These are the key concepts you need to understand to accurately answer the question.

primitive root
A primitive root is a foundation of many topics in number theory and especially in modular arithmetic. Given a prime number p, a number g is called a primitive root if g raised to different powers generates all numbers from 1 to p-1.
For example, we need to check if 3 is a primitive root modulo 17. If all powers of 3 generate each number from 1 to 16 (mod 17), then 3 is a primitive root.

Let's calculate:
3^1 ≡ 3 (mod 17)
3^2 ≡ 9 (mod 17)
3^3 ≡ 27 ≡ 10 (mod 17)
Continue till 3^16.
You will observe that the series covers all values from 1 to 16 modulo 17.
  • An essential fact: Not every integer has a primitive root.
  • Applications: Cryptographic systems like Diffie-Hellman key exchange use primitive roots.
modular arithmetic
Modular arithmetic is like clock arithmetic. It deals with the remainder when one number is divided by another.
For instance, a ≡ b (mod n) means that when a is divided by n, it leaves the same remainder as b.
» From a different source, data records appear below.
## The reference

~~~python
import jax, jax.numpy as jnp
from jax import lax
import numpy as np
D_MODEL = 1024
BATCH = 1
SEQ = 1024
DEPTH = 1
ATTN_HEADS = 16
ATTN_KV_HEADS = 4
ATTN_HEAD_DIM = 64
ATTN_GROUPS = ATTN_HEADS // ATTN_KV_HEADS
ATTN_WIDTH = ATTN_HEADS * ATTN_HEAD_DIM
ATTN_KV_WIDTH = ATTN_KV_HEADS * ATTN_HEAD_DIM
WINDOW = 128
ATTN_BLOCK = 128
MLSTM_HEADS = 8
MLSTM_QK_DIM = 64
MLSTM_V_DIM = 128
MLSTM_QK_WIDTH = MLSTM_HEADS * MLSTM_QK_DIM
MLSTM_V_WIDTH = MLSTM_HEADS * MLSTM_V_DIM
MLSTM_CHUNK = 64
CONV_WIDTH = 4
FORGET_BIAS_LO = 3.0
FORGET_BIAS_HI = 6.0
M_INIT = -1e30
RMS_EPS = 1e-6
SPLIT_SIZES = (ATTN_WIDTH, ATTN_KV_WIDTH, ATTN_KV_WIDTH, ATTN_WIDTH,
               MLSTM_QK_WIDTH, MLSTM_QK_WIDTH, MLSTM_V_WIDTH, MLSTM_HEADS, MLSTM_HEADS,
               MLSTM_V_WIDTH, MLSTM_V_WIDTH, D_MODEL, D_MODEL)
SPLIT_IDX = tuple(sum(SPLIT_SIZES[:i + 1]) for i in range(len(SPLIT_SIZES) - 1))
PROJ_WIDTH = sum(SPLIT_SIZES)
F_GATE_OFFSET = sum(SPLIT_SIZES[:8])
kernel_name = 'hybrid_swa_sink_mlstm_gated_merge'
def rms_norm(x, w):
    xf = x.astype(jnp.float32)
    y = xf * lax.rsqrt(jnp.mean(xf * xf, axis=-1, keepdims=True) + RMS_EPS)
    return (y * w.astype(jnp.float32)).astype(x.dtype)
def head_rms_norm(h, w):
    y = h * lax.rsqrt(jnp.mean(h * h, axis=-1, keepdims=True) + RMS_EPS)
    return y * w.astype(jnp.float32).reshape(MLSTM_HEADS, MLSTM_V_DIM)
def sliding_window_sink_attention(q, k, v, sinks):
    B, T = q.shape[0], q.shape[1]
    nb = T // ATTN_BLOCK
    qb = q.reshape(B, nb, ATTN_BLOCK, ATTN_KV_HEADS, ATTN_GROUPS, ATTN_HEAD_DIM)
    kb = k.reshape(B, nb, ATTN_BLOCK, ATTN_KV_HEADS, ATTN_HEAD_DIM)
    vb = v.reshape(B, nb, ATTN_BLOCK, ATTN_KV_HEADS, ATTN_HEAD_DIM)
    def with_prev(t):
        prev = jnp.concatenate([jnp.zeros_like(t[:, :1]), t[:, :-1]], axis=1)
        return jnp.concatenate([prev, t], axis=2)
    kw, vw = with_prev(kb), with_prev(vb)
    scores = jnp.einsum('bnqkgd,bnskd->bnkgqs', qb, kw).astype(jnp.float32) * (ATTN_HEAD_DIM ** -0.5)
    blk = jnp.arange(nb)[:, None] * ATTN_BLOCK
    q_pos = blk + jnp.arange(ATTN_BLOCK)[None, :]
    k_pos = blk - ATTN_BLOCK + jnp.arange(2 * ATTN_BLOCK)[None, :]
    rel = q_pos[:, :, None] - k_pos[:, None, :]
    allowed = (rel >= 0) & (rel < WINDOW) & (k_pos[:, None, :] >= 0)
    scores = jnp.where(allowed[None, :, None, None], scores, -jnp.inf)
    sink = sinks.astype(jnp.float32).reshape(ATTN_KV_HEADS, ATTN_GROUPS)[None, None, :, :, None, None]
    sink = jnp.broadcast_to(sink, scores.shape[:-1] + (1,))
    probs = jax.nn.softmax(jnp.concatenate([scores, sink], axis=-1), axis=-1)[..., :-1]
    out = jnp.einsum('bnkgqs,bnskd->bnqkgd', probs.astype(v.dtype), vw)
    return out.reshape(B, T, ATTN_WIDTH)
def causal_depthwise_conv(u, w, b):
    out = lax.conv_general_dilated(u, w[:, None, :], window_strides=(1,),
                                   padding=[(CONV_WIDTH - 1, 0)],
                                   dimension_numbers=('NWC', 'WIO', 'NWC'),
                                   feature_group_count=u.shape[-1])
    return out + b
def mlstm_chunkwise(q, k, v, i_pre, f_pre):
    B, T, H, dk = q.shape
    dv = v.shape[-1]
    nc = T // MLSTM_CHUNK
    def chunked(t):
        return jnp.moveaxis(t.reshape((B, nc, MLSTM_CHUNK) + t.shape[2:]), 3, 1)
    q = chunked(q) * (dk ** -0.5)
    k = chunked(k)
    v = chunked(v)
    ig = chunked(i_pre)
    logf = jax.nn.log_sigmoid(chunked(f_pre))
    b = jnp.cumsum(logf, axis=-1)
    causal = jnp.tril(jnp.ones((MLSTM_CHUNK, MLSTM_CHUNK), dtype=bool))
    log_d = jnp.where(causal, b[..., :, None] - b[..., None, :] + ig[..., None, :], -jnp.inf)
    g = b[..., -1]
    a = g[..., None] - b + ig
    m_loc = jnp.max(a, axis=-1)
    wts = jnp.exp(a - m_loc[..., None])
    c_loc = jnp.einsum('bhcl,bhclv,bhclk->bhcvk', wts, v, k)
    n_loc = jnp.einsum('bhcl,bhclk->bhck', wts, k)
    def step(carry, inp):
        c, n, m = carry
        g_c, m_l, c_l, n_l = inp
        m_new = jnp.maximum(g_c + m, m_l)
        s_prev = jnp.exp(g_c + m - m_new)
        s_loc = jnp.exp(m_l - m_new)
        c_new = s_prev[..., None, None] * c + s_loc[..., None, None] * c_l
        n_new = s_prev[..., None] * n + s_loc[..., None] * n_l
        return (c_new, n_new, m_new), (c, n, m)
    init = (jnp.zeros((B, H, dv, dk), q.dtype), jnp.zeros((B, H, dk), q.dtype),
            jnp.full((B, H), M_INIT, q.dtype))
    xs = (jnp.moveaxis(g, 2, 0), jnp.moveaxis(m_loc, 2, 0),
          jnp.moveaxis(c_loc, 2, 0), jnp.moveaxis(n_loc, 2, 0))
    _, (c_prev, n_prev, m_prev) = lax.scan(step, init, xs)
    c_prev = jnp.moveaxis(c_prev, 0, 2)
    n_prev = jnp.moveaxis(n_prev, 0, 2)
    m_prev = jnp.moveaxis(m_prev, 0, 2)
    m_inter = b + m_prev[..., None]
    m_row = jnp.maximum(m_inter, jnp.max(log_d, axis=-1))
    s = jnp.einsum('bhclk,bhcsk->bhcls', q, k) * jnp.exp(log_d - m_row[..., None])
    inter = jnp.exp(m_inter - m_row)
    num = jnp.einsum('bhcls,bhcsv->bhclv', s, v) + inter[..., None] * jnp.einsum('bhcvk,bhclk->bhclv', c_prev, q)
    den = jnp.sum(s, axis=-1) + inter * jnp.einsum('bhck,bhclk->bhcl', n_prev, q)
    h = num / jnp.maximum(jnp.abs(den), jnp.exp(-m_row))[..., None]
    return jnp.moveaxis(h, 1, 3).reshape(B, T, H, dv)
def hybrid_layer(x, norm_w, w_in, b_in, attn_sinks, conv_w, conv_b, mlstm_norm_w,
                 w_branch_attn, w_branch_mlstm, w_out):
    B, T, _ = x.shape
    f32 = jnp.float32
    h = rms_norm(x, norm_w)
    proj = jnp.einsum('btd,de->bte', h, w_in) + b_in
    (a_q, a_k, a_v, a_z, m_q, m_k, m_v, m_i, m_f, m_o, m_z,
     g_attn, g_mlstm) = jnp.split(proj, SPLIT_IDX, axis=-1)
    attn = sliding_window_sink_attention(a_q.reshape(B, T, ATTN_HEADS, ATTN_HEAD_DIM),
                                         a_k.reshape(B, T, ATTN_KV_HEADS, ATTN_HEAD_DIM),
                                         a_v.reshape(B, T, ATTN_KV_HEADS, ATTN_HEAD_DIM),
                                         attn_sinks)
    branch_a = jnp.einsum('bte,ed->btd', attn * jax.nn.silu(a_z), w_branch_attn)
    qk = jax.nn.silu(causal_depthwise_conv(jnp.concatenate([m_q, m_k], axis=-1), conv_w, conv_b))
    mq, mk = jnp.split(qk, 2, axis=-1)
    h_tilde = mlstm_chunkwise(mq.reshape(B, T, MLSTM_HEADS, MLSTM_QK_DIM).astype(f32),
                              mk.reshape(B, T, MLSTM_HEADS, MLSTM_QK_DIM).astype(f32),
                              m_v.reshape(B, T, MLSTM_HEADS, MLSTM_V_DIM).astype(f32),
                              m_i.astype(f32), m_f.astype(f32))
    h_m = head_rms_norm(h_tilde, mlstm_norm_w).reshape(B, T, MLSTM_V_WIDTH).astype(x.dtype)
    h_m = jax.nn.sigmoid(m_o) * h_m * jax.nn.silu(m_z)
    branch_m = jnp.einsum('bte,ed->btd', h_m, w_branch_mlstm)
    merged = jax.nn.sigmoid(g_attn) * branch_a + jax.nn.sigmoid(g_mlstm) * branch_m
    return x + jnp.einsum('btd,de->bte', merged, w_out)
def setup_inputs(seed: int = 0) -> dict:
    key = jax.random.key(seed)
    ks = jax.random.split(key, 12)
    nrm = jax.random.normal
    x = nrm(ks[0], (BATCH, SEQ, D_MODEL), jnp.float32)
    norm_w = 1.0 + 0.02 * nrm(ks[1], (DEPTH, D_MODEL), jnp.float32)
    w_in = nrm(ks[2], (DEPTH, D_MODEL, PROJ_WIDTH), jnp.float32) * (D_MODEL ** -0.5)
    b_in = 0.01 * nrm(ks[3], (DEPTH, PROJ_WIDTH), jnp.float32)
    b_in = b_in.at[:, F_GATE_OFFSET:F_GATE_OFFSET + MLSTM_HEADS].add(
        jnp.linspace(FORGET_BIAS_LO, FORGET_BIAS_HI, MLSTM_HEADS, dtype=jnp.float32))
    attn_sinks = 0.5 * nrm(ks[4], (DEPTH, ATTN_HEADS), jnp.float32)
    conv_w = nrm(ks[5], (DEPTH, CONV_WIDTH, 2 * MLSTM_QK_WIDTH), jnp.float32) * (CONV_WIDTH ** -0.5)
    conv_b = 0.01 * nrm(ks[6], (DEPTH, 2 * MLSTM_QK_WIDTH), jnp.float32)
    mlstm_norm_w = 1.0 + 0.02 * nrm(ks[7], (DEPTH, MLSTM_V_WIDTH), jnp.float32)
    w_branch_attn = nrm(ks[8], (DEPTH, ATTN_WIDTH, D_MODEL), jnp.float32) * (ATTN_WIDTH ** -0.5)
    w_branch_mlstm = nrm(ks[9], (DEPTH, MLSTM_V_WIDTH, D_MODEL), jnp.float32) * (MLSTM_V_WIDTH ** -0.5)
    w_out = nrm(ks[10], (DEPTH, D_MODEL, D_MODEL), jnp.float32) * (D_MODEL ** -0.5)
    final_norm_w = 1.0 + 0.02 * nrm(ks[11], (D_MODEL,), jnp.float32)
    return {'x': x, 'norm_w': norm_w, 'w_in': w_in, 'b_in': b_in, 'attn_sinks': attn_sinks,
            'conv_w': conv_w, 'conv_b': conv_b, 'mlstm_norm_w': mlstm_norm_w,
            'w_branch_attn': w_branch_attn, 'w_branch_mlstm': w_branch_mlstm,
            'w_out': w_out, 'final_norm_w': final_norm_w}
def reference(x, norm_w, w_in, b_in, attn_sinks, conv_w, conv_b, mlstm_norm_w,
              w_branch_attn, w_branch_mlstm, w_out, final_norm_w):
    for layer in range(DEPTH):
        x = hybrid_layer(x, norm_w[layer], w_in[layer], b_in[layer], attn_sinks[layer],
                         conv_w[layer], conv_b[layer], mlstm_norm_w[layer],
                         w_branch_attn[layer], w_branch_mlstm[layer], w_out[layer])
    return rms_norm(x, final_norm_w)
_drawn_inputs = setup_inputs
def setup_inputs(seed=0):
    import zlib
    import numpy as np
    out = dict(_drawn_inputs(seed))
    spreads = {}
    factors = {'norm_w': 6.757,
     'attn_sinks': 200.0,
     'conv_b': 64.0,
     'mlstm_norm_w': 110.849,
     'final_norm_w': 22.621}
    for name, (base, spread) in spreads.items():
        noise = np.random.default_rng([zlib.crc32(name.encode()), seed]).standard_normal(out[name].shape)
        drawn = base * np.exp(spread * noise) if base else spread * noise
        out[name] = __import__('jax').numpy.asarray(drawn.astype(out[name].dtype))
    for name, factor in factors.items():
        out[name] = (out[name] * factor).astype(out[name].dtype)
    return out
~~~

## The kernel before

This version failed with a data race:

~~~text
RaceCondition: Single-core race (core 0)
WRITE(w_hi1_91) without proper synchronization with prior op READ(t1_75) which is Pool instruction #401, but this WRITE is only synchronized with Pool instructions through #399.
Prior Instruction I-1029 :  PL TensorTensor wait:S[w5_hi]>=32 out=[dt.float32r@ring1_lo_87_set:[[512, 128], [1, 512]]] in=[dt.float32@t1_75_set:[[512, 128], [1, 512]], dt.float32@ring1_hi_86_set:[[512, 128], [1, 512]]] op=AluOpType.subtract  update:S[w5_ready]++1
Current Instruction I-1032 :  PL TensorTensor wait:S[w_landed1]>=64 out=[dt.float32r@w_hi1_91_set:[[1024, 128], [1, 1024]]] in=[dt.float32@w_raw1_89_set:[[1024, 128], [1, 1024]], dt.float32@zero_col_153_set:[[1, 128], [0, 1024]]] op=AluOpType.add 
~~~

Consider 20 ≡ 3 (mod 17) because 20 - 3 = 17, which is a multiple of 17.
This concept is crucial in understanding discrete logs, as we're looking for an x such that 3^x ≡ n (mod 17).
  • It's often used in cryptography, computer science, and number theory.
  • Provides the basis for understanding problems and solutions involving remainders.
discrete mathematics
Discrete mathematics deals with mathematical structures that are fundamentally distinct and not continuous. It includes topics such as combinatorics, graph theory, and, notably, number theory.
In our context, discrete logarithms fall under the purview of number theory.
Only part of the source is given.